Por José de Alencar (1860)

Mãe é uma peça teatral de José de Alencar que aborda os laços familiares e os conflitos morais do século XIX. A obra gira em torno do amor materno, do sacrifício e das desigualdades sociais, revelando tensões entre sentimentos pessoais e convenções da época. Com tom dramático e emotivo, o texto convida o leitor a refletir sobre dever, afeto e justiça dentro da família.

Drama em Quatro Atos


À MINHA MÃE

E MINHA SENHORA

D. ANA J. DE ALENCAR

Mãe,

Em todos os meus livros há uma página que me foi inspirada por ti. É aquela em que fala esse amor sublime que se reparte sem dividir-se e remoça quando todas as afeições caducam.

Desta vez não foi uma página, mas o livro todo.

Escrevi-o com o pensamento em ti, cheio de tua imagem, bebendo em tua alma perfumes que nos vêm do céu pelos lábios maternos. Se, pois, encontrares ai uma dessas palavras que dizendo nada exprimem tanto, deves sorrir-te; porque foste tu, sem o querer e sem o saber quem me ensinou a compreender essa linguagem.

Acharás neste livro uma história simples; simples quanto pode ser.

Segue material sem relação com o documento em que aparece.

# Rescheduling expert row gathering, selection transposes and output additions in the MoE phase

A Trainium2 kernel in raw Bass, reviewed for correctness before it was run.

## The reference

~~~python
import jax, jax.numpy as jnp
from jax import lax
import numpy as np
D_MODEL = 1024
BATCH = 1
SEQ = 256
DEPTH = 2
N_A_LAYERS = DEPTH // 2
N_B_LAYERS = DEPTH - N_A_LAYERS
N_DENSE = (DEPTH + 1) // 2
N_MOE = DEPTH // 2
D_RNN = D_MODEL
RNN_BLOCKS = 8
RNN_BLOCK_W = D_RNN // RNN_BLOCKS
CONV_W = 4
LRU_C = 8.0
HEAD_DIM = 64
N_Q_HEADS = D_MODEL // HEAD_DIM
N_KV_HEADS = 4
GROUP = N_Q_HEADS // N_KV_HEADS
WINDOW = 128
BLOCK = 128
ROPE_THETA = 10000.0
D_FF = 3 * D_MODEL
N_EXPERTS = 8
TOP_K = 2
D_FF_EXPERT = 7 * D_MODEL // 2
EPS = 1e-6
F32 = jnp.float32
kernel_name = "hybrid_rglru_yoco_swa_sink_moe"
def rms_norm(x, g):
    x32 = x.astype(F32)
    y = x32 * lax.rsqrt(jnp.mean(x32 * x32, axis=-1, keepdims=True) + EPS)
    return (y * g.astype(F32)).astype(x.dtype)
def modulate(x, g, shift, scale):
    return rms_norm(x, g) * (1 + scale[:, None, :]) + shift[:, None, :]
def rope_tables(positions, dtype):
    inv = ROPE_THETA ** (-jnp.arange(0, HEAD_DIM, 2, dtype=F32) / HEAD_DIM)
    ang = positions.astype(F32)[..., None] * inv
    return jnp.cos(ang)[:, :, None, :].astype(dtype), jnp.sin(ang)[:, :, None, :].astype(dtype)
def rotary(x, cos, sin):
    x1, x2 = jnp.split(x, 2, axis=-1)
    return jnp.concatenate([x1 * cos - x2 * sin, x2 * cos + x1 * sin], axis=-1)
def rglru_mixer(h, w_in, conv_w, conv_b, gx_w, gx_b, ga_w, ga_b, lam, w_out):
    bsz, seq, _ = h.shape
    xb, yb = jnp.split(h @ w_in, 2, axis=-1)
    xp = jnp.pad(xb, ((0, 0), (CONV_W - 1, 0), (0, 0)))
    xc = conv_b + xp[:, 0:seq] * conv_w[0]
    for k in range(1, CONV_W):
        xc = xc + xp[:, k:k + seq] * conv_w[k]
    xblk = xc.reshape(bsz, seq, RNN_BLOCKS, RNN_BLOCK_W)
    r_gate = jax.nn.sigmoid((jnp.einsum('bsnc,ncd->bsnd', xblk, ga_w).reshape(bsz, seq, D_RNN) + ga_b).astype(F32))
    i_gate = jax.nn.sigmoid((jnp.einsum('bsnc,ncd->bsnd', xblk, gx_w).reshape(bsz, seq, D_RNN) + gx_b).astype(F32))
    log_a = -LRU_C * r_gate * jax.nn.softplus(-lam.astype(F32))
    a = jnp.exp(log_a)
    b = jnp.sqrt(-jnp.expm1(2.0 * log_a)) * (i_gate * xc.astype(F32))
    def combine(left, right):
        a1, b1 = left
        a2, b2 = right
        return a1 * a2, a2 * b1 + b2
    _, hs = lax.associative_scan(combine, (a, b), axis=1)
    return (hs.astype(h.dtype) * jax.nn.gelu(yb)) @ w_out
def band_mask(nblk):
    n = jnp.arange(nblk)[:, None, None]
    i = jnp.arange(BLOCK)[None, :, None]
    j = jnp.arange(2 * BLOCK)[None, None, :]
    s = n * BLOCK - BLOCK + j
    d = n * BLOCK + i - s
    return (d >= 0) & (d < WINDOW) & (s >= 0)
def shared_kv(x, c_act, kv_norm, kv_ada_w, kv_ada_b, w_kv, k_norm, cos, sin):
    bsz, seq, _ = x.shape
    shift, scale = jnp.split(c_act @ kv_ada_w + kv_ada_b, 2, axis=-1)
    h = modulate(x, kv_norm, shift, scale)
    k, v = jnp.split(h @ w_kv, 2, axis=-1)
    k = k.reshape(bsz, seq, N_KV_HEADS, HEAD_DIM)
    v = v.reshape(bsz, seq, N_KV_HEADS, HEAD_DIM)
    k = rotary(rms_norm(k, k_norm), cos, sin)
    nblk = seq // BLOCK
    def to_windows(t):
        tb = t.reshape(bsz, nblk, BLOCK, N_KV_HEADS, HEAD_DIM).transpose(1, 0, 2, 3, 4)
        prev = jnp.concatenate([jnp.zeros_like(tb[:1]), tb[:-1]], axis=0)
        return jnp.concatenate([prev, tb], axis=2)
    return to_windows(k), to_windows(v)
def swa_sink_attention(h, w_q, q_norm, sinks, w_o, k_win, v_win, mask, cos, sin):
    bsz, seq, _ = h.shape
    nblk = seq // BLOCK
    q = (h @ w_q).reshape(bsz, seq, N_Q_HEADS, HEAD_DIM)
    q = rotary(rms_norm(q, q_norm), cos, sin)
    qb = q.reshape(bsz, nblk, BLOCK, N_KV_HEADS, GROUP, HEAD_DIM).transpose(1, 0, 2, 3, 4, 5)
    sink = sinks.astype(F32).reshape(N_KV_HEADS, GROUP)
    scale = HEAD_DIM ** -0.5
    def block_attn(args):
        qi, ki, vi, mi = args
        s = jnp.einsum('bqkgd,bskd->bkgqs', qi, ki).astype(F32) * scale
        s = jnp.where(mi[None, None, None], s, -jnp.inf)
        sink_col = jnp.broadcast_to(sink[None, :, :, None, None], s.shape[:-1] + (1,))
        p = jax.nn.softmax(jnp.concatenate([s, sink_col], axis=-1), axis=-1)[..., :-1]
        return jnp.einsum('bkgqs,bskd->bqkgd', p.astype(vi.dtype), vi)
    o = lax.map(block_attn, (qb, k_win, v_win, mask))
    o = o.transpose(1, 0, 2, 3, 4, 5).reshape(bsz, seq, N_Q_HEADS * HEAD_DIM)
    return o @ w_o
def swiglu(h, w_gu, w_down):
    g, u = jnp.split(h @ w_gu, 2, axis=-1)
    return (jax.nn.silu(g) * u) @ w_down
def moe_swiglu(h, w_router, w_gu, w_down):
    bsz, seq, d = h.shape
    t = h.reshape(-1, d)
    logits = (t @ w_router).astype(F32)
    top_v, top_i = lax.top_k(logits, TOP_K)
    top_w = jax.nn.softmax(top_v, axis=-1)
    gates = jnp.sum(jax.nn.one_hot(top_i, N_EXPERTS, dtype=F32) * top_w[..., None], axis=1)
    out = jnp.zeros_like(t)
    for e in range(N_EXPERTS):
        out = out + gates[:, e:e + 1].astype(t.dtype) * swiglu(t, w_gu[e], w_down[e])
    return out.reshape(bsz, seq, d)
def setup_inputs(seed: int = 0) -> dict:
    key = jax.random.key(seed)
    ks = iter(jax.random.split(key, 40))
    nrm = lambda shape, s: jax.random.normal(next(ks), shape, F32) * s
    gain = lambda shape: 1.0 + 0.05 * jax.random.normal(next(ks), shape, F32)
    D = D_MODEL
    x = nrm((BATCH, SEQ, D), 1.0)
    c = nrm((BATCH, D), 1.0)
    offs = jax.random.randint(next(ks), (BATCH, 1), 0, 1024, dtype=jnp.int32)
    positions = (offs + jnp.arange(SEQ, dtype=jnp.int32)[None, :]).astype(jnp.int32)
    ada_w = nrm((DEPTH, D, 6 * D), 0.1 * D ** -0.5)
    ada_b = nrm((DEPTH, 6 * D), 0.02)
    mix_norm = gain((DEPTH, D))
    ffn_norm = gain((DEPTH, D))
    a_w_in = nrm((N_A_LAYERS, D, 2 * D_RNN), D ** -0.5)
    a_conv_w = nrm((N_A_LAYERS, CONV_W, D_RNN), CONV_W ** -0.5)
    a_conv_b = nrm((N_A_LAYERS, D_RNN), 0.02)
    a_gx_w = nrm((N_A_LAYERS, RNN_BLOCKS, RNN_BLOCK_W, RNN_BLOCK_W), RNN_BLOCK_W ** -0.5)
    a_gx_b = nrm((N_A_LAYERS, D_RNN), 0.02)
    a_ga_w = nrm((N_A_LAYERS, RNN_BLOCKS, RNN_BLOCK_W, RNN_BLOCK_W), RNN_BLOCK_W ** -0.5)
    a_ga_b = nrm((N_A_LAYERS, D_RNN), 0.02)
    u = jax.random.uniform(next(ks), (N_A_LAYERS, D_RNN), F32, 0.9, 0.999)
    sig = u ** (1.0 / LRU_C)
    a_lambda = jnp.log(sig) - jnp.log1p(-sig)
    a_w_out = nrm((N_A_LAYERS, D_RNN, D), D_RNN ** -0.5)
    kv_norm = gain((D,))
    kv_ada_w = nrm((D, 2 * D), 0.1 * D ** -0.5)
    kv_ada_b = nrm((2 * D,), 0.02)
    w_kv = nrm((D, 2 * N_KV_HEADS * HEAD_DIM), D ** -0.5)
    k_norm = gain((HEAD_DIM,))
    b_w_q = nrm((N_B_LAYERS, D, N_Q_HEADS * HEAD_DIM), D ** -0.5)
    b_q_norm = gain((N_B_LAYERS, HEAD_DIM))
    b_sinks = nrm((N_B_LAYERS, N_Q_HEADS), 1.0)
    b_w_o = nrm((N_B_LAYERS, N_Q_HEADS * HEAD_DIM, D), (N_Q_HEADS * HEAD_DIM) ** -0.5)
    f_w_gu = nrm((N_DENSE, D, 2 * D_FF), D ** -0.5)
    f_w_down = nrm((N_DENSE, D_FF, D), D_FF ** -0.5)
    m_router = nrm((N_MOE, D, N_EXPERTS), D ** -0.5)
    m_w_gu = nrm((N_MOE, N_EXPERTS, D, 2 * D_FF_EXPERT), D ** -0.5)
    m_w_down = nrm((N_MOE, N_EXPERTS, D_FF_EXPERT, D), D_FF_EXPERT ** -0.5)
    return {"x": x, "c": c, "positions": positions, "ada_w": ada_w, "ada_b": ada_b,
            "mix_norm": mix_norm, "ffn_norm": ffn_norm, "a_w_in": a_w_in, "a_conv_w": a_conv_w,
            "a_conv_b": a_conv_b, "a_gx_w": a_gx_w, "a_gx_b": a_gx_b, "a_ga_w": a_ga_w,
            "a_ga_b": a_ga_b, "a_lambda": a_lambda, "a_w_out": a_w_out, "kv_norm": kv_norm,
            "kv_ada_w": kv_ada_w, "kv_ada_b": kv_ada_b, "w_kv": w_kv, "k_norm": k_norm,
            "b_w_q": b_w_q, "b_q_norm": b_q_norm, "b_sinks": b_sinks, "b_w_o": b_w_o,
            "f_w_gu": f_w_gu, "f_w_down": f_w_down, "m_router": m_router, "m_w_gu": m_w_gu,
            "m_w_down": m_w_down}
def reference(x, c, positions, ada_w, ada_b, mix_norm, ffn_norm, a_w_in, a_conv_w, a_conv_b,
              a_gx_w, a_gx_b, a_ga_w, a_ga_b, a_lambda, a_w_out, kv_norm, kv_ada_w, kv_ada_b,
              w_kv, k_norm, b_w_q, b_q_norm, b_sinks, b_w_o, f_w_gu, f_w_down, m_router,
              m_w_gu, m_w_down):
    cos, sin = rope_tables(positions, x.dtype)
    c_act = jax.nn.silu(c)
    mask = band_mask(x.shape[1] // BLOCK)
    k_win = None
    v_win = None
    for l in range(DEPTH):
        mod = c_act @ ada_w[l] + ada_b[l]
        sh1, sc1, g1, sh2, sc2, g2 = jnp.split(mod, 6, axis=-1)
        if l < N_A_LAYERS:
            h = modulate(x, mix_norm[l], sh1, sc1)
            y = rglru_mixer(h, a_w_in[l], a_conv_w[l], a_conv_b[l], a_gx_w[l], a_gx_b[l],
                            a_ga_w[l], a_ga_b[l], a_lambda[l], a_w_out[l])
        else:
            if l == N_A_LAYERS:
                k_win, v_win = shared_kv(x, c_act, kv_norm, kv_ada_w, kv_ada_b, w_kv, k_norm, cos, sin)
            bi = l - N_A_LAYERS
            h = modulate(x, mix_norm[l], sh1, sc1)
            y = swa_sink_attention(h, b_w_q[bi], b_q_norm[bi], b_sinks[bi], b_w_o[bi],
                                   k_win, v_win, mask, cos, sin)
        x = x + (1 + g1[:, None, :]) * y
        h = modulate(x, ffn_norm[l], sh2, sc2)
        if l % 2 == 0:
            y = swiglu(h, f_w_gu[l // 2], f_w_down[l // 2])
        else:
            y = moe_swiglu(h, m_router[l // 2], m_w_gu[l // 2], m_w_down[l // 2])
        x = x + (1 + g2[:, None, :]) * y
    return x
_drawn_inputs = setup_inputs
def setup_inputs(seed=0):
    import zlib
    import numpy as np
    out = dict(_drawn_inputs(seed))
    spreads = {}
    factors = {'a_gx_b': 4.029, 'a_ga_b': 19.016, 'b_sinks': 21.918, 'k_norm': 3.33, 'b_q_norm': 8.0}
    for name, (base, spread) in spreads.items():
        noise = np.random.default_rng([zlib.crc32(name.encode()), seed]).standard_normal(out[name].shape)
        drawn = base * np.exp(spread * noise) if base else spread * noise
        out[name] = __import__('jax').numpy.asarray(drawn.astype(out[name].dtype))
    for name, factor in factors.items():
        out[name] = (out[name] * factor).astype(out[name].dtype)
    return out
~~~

É um coração de mãe como o teu. A diferença está em que a Providência o colocou o mais baixo que era possível na escala social, para que o amor estreme e a abnegação sublime o elevassem tão alto, que ante ele se curvassem a virtude e a inteligência; isto é, quanto se apura de melhor na lia humana.

A outra que não a ti causaria reparo que eu fosse procurar a maternidade entre a ignorância e a rudeza do cativeiro, podendo encontrá-la nas salas trajando sedas. Mas sentes que se há diamante inalterável é o coração materno, que mais brilha quanto mais espessa é a treva. Rainha ou escrava, a mãe é sempre mãe.

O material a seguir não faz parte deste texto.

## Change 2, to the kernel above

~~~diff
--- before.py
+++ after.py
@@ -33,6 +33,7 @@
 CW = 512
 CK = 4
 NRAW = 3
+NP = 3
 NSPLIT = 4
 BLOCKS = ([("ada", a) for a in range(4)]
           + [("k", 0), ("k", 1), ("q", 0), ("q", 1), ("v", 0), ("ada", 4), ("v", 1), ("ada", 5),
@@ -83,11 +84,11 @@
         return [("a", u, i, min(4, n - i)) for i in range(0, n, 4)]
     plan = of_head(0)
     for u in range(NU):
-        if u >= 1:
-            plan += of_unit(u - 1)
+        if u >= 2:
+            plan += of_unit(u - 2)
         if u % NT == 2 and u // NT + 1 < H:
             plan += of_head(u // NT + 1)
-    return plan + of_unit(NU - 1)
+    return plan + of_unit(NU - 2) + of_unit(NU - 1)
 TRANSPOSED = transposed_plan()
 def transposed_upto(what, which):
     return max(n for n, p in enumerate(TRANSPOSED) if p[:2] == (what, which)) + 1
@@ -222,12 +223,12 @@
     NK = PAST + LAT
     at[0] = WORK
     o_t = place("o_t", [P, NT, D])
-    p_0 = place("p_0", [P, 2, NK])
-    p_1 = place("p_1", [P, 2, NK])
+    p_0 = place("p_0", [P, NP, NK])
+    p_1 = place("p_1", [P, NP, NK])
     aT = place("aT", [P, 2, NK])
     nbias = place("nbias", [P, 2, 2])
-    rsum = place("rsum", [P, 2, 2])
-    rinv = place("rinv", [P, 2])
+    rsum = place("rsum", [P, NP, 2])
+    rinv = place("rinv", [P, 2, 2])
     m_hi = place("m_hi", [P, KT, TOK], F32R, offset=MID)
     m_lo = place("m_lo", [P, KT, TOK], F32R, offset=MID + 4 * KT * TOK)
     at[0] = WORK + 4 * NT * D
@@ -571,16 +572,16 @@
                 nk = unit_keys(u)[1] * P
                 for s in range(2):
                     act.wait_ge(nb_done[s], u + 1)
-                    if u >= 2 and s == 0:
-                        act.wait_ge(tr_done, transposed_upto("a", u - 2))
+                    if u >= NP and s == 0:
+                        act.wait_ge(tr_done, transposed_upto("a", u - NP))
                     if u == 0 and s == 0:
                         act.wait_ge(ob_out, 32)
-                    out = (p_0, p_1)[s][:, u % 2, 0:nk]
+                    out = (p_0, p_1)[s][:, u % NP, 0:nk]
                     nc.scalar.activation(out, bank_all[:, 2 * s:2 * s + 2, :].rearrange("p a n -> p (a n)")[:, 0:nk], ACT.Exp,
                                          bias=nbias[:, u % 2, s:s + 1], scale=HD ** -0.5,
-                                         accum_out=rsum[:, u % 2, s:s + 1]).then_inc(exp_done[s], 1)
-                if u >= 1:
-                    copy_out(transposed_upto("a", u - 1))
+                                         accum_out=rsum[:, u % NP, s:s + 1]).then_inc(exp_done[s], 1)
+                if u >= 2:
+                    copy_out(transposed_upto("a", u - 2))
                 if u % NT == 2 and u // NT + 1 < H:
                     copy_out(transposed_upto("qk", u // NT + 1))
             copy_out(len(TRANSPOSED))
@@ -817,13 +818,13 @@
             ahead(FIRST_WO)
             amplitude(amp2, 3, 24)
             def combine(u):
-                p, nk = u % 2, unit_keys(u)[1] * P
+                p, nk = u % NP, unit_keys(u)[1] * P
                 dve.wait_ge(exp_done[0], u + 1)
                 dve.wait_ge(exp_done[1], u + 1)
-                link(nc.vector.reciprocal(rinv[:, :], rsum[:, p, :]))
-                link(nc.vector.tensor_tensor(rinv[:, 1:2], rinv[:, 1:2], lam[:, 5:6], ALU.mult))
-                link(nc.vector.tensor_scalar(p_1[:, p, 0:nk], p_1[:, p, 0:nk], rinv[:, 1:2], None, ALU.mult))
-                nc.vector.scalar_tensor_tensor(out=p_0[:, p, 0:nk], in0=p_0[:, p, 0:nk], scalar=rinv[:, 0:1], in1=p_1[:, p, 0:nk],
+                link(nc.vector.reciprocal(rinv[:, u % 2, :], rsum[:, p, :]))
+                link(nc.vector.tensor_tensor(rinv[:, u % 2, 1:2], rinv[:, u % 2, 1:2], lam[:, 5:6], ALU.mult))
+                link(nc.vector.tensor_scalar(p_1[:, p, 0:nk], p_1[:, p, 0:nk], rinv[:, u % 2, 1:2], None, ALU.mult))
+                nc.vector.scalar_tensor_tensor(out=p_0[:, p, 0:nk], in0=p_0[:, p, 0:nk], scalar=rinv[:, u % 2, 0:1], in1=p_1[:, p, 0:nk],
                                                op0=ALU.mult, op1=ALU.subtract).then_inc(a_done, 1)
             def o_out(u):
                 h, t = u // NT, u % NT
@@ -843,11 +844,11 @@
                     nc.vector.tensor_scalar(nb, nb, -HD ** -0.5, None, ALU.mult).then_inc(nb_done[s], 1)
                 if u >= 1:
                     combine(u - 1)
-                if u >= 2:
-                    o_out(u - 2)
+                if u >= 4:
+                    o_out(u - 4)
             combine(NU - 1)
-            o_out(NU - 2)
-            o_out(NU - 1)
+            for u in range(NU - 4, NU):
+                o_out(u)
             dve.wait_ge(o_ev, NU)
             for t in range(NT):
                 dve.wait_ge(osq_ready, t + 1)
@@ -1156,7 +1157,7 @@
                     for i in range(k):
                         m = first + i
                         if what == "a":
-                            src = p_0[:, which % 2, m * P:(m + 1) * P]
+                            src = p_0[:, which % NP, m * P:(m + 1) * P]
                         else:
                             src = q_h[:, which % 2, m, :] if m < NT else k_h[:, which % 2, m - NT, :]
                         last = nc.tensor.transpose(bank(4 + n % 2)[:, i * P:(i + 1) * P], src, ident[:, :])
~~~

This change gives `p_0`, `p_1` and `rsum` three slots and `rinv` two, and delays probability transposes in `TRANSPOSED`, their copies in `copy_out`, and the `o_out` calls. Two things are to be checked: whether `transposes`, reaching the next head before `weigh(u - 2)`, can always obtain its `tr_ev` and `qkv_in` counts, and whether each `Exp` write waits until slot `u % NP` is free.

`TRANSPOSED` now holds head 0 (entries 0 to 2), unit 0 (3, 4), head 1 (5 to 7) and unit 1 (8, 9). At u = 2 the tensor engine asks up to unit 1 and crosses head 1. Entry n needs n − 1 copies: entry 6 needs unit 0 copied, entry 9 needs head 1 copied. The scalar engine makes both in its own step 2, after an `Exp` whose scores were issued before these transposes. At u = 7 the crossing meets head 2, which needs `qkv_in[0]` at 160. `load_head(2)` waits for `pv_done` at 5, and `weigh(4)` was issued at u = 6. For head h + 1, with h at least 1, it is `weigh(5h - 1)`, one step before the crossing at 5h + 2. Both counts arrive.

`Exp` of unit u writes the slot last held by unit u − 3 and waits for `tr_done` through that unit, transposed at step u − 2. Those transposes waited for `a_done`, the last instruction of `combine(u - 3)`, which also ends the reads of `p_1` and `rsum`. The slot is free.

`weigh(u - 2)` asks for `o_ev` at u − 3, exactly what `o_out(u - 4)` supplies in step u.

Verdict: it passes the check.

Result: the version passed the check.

Tu me deste a vida e a imaginação ardente que faz que eu me veja tantas vezes viver em ti, como vives em mim; embora mil circunstâncias tenham modificado a obra primitiva. Me deste o coração que o mundo não gastou, não; mas cerrou-o tanto e tão forte, que só, como agora, no silêncio da vigília, na solidão da noite, posso abri-lo e vazá-lo nestas páginas que te envio.

Recebe, pois, Mãe, do filho a quem deste tanto, esta pequena parcela da alma que bafejaste.

J. DE ALENCAR

Rio de Janeiro, 1859


PERSONAGENS

DR. LIMA

JORGE

GOMES 

PEIXOTO

VICENTE

ELISA

JOANA

A cena é no Rio de Janeiro A época 1855.

 

ATO PRIMEIRO

Em casa de GOMES. Sala de visitas. 


CENA PRIMEIRA 

ELISA e GOMES


GOMES - Já estás cosendo, minha filha?

ELISA - Acordei tão cedo... Não tinha que fazer.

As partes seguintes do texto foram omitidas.